[Data extracted from a collection]
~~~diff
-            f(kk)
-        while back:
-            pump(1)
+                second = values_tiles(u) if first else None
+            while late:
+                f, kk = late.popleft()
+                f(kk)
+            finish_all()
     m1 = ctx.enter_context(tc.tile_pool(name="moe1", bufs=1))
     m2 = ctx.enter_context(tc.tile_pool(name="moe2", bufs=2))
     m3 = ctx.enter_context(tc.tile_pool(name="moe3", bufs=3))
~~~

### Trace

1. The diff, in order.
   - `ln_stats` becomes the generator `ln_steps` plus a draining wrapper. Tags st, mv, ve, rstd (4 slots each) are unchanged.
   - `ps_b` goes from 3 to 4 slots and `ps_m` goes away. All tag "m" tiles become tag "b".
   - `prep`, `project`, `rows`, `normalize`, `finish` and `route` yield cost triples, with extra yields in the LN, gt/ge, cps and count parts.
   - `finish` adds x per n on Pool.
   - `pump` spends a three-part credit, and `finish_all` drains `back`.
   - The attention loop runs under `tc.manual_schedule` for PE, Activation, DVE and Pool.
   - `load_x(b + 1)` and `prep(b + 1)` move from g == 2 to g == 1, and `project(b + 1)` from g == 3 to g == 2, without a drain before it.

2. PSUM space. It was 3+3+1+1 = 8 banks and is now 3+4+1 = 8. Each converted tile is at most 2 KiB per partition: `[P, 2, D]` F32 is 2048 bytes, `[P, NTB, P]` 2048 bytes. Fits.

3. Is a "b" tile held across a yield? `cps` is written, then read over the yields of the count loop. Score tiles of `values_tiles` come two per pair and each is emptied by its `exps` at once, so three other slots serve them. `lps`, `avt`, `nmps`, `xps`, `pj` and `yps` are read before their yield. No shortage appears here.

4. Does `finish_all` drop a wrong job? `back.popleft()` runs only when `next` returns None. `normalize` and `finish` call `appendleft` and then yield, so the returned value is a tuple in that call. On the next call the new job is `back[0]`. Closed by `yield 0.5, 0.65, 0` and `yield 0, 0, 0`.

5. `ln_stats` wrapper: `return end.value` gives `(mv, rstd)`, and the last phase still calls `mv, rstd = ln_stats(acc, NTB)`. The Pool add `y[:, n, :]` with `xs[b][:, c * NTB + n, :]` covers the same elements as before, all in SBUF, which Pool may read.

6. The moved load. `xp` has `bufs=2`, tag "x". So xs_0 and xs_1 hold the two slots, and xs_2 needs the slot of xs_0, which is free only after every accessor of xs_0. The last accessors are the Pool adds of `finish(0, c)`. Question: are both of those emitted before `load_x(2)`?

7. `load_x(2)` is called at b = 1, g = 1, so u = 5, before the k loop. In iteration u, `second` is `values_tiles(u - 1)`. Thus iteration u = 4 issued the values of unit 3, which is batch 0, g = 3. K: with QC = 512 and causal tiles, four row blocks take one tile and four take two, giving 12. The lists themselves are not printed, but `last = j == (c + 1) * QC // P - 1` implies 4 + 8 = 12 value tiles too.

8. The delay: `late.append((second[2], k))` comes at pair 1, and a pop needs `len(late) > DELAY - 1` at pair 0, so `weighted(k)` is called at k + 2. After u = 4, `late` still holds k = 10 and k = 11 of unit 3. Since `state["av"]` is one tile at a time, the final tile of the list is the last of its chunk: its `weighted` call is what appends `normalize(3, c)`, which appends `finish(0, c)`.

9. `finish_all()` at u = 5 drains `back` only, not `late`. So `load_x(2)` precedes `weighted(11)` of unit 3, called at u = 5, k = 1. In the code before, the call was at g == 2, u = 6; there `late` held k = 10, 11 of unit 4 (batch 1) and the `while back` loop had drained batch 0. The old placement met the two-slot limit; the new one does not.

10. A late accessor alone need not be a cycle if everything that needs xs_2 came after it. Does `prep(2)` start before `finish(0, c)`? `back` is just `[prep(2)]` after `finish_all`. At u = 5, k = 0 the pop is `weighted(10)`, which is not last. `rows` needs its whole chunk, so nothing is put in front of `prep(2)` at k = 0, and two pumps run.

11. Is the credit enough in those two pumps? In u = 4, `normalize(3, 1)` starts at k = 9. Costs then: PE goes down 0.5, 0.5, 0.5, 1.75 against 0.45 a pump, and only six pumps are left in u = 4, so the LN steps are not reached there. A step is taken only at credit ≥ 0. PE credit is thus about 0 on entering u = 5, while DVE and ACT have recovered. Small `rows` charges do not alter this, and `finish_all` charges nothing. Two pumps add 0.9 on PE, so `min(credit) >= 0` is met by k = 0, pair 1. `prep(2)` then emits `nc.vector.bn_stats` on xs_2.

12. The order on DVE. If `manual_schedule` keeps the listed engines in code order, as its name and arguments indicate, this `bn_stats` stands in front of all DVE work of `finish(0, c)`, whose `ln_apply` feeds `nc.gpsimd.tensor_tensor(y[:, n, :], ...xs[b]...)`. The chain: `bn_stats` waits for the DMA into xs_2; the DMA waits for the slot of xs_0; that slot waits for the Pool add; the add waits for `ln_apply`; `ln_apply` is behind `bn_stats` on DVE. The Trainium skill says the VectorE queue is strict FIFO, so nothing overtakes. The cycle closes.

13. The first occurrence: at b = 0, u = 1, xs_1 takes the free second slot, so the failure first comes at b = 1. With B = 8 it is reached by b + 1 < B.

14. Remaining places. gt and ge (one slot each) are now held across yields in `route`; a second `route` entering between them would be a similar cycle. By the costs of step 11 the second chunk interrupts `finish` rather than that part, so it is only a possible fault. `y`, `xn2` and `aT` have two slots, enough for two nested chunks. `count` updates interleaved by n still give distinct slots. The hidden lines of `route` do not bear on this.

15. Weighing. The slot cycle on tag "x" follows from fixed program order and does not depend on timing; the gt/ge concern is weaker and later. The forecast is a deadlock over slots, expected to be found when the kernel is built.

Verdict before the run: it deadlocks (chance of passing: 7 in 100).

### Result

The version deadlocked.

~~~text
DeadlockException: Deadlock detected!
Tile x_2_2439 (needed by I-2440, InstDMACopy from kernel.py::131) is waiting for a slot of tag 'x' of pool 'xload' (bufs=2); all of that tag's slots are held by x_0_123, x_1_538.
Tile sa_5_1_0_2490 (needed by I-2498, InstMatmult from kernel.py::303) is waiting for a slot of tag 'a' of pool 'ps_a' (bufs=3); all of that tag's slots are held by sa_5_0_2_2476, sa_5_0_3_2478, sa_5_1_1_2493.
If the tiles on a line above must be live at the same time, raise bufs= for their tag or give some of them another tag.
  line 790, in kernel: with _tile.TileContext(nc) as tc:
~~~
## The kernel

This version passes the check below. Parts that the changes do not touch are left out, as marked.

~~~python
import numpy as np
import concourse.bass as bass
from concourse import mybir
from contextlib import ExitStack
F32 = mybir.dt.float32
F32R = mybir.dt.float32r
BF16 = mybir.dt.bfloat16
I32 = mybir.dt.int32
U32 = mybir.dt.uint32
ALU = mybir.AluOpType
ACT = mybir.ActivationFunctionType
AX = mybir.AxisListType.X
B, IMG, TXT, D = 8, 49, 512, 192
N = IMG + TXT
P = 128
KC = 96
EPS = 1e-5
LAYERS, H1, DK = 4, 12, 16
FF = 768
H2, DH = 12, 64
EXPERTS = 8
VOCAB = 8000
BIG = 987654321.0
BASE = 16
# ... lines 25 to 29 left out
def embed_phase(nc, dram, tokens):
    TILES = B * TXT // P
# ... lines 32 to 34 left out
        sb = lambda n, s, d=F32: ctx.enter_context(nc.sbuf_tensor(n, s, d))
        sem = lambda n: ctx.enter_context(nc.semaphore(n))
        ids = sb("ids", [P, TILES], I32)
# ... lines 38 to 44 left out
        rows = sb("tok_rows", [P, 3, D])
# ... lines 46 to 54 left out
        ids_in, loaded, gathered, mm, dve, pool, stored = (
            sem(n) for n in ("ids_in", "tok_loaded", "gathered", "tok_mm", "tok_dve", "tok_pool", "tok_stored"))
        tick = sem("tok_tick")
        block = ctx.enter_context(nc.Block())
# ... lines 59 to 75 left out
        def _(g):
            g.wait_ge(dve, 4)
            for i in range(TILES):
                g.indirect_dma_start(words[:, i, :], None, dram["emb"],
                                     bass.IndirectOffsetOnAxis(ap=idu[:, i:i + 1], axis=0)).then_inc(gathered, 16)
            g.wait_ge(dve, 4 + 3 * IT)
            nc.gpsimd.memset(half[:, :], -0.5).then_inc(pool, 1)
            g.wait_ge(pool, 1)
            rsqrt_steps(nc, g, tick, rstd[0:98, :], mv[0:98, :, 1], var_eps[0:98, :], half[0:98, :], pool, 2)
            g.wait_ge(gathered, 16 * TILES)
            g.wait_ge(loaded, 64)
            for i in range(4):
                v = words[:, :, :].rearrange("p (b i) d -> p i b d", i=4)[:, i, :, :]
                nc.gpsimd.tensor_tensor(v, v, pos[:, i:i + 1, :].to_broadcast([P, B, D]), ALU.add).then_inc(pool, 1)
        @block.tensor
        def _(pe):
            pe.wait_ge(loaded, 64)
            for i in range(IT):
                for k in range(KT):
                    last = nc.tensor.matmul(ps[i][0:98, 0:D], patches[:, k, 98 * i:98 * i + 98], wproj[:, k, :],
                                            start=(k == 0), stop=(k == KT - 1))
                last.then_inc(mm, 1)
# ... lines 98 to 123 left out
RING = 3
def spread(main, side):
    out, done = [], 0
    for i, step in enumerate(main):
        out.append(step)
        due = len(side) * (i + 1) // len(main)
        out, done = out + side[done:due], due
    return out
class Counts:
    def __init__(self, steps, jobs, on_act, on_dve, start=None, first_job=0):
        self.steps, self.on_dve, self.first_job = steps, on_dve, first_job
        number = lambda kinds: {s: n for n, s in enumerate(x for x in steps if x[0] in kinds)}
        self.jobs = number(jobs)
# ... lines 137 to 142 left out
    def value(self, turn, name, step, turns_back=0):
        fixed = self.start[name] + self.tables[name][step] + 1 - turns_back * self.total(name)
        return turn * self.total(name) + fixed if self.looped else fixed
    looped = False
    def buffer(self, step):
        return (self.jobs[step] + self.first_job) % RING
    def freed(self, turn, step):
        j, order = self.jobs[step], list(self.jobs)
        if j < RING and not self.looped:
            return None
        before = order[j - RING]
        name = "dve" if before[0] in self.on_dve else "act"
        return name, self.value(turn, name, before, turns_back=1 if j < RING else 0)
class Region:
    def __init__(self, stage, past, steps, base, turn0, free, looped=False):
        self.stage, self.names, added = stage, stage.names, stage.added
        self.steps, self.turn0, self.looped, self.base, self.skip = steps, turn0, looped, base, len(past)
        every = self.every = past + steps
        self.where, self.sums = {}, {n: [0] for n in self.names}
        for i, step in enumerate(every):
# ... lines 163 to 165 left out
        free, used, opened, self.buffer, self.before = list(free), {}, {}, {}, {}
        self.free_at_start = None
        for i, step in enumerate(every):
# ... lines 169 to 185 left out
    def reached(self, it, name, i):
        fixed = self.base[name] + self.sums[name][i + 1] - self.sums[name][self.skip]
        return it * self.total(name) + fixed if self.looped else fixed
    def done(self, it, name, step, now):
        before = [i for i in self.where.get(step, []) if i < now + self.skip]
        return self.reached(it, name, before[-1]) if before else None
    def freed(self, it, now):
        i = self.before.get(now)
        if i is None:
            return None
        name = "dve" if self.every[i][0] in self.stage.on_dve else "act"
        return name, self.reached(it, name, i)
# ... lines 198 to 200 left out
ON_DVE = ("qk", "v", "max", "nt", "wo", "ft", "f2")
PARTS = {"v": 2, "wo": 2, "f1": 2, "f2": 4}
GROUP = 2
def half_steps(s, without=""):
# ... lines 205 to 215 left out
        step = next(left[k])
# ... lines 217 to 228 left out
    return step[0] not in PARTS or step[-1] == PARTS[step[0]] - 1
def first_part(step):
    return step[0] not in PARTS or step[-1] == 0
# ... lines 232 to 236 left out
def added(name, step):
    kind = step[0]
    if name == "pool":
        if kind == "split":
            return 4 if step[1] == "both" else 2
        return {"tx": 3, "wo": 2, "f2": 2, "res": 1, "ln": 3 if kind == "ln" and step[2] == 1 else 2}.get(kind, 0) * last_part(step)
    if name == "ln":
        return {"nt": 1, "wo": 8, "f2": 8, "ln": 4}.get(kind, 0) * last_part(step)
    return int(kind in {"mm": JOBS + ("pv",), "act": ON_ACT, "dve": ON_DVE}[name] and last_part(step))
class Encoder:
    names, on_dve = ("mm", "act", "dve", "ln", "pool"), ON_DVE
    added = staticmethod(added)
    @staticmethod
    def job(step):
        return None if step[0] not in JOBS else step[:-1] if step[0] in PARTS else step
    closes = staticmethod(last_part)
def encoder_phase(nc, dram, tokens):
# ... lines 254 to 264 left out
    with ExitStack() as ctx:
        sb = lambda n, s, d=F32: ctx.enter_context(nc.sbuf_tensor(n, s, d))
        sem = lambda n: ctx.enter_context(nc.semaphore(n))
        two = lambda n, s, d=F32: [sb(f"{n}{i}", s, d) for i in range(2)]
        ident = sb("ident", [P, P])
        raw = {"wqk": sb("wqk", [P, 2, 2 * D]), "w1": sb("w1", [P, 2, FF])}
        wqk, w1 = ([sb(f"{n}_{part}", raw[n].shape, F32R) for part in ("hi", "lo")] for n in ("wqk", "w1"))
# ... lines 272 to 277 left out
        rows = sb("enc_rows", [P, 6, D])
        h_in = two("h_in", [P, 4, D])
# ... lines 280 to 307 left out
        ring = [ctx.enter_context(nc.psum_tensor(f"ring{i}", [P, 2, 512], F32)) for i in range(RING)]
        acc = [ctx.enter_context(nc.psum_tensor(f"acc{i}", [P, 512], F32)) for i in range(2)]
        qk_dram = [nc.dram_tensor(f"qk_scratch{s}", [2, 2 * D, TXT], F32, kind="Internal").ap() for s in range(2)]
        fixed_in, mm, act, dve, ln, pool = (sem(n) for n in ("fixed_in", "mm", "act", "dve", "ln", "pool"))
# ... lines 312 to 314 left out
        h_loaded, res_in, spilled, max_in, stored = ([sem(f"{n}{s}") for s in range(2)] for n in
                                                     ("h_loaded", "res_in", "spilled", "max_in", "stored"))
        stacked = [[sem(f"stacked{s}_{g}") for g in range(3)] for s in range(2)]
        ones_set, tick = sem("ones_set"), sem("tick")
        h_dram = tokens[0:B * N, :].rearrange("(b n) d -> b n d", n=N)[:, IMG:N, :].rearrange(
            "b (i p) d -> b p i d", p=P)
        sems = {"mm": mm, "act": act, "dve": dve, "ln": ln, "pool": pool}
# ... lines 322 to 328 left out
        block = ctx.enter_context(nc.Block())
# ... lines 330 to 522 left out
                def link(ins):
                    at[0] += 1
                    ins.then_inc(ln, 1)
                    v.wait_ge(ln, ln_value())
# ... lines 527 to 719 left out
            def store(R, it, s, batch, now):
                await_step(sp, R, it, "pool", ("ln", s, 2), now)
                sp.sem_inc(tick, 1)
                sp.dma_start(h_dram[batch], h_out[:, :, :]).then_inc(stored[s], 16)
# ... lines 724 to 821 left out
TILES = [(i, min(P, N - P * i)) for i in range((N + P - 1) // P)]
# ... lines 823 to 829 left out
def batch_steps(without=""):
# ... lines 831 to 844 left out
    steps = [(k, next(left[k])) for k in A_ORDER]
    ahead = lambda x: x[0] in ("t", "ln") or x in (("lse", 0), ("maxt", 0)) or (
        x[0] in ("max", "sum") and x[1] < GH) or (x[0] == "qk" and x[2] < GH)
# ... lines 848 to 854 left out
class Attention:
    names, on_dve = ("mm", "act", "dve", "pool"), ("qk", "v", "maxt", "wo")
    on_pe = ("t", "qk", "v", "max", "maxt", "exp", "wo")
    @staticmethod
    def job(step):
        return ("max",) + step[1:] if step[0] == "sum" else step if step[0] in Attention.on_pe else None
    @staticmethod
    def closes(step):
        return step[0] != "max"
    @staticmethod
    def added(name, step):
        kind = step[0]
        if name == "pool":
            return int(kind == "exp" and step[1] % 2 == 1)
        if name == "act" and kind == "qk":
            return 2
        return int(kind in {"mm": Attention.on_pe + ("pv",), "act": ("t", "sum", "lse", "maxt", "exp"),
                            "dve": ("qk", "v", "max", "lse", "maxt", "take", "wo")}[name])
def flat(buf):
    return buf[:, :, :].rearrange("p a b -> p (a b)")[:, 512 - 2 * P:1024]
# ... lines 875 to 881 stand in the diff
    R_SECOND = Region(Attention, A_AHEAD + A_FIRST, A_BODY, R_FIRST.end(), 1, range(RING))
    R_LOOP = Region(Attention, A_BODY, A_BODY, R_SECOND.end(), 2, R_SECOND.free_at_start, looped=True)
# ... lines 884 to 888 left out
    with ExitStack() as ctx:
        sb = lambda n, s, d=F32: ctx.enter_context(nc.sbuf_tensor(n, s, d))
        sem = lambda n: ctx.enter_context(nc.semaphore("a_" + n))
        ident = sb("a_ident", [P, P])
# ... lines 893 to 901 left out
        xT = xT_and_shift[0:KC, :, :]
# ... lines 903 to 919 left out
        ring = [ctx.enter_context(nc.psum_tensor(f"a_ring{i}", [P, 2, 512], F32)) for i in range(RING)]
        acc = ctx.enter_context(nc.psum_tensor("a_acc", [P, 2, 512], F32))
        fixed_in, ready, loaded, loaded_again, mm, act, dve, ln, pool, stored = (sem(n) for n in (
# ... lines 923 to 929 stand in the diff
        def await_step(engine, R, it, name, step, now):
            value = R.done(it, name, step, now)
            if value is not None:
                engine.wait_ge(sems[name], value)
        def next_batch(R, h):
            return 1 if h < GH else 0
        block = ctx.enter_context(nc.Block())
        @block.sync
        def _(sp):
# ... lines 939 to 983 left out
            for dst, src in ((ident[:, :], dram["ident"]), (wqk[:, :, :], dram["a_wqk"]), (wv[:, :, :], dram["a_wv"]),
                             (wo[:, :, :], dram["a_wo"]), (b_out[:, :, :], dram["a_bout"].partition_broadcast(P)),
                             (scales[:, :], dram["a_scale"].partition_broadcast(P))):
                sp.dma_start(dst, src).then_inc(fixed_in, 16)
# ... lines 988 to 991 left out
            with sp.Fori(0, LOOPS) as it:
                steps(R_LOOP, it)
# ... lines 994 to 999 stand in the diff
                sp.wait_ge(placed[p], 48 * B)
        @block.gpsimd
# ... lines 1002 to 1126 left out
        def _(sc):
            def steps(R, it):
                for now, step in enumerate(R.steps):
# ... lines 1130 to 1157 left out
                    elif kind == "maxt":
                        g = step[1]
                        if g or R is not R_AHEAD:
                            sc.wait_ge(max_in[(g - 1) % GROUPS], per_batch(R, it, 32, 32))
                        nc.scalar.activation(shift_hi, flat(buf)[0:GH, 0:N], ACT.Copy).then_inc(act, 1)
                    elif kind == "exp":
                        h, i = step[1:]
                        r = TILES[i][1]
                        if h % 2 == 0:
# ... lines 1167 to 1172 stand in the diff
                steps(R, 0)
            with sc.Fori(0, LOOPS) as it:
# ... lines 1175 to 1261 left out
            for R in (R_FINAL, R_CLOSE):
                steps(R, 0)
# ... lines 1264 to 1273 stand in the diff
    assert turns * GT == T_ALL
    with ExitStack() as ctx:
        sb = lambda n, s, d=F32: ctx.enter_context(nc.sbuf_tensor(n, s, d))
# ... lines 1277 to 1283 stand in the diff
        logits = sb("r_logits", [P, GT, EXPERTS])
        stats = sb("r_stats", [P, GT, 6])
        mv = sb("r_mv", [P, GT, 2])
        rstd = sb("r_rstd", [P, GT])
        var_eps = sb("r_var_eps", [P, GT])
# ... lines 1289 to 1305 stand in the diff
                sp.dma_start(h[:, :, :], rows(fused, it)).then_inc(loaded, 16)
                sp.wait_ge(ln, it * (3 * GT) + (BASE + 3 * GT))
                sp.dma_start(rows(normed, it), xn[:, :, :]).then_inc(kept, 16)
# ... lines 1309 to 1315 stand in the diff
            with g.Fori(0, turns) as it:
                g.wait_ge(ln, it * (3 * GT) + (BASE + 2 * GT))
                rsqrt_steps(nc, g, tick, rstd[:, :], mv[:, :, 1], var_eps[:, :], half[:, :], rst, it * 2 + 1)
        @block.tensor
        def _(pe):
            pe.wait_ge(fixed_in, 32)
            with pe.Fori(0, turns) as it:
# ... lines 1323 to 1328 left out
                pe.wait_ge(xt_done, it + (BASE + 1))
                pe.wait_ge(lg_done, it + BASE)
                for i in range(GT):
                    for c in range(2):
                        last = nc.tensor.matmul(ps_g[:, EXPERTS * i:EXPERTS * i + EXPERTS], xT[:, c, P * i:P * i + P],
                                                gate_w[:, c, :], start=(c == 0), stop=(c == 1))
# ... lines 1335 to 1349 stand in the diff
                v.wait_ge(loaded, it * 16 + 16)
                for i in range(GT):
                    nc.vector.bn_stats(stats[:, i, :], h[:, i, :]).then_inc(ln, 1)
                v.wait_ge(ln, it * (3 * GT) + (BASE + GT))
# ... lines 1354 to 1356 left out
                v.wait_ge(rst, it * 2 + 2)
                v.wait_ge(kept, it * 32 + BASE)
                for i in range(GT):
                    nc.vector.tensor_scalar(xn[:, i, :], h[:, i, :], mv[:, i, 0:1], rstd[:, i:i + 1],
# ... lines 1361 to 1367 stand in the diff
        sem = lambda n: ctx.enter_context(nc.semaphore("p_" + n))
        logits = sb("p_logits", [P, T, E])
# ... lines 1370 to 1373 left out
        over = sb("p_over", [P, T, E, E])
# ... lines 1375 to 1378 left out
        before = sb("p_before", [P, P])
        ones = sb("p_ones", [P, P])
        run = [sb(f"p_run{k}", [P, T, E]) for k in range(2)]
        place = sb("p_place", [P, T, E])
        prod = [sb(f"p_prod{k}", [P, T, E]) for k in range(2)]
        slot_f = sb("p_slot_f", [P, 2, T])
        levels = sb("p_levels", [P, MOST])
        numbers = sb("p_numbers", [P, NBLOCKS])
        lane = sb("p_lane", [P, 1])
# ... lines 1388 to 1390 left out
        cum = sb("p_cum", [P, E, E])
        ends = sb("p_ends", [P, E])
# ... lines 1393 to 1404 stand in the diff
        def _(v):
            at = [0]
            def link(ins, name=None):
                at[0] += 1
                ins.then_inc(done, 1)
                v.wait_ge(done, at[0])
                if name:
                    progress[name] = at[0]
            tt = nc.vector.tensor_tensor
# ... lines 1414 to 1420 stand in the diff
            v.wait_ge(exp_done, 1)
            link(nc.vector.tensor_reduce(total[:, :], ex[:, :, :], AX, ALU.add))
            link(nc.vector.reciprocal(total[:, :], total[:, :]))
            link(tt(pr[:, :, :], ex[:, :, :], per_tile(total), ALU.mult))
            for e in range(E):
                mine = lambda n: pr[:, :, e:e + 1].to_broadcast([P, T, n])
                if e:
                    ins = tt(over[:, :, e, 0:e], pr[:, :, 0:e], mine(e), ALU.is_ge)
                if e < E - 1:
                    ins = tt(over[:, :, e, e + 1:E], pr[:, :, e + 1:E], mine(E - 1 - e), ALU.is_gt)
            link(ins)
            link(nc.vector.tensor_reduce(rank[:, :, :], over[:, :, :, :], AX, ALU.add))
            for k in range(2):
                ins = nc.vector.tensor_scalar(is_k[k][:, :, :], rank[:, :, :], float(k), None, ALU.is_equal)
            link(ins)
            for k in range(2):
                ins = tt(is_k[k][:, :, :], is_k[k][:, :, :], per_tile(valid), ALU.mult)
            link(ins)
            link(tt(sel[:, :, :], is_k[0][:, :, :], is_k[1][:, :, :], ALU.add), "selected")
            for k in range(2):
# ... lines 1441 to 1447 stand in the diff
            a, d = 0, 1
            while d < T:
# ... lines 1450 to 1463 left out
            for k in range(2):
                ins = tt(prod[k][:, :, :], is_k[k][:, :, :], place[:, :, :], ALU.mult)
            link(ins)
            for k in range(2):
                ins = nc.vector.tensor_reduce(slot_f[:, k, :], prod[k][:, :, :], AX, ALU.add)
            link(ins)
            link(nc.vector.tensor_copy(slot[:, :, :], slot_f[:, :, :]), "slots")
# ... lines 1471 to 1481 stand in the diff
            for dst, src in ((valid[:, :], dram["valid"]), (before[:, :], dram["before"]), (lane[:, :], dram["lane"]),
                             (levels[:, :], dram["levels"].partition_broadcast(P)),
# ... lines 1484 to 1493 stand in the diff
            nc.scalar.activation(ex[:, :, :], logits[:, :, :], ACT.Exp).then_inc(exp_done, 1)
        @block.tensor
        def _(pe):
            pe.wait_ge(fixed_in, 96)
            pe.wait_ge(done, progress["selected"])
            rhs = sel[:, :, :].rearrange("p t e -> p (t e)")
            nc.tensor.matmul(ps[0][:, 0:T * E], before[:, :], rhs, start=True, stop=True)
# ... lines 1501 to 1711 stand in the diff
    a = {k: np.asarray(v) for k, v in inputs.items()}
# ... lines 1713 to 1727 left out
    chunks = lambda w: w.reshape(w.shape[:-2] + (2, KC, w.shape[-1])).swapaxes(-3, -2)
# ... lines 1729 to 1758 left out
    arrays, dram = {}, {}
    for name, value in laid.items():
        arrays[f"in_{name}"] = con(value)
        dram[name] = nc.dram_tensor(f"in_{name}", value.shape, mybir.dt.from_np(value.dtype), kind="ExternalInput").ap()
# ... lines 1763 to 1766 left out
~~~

TASK GOAL
Apply a filter for "project" to the data above, then copy each line that matches.

EXPECTED OUTPUT
   - `prep`, `project`, `rows`, `normalize`, `finish` and `route` yield cost triples, with extra yields in the LN, gt/ge, cps and count parts.
   - `load_x(b + 1)` and `prep(b + 1)` move from g == 2 to g == 1, and `project(b + 1)` from g == 3 to g == 2, without a drain before it.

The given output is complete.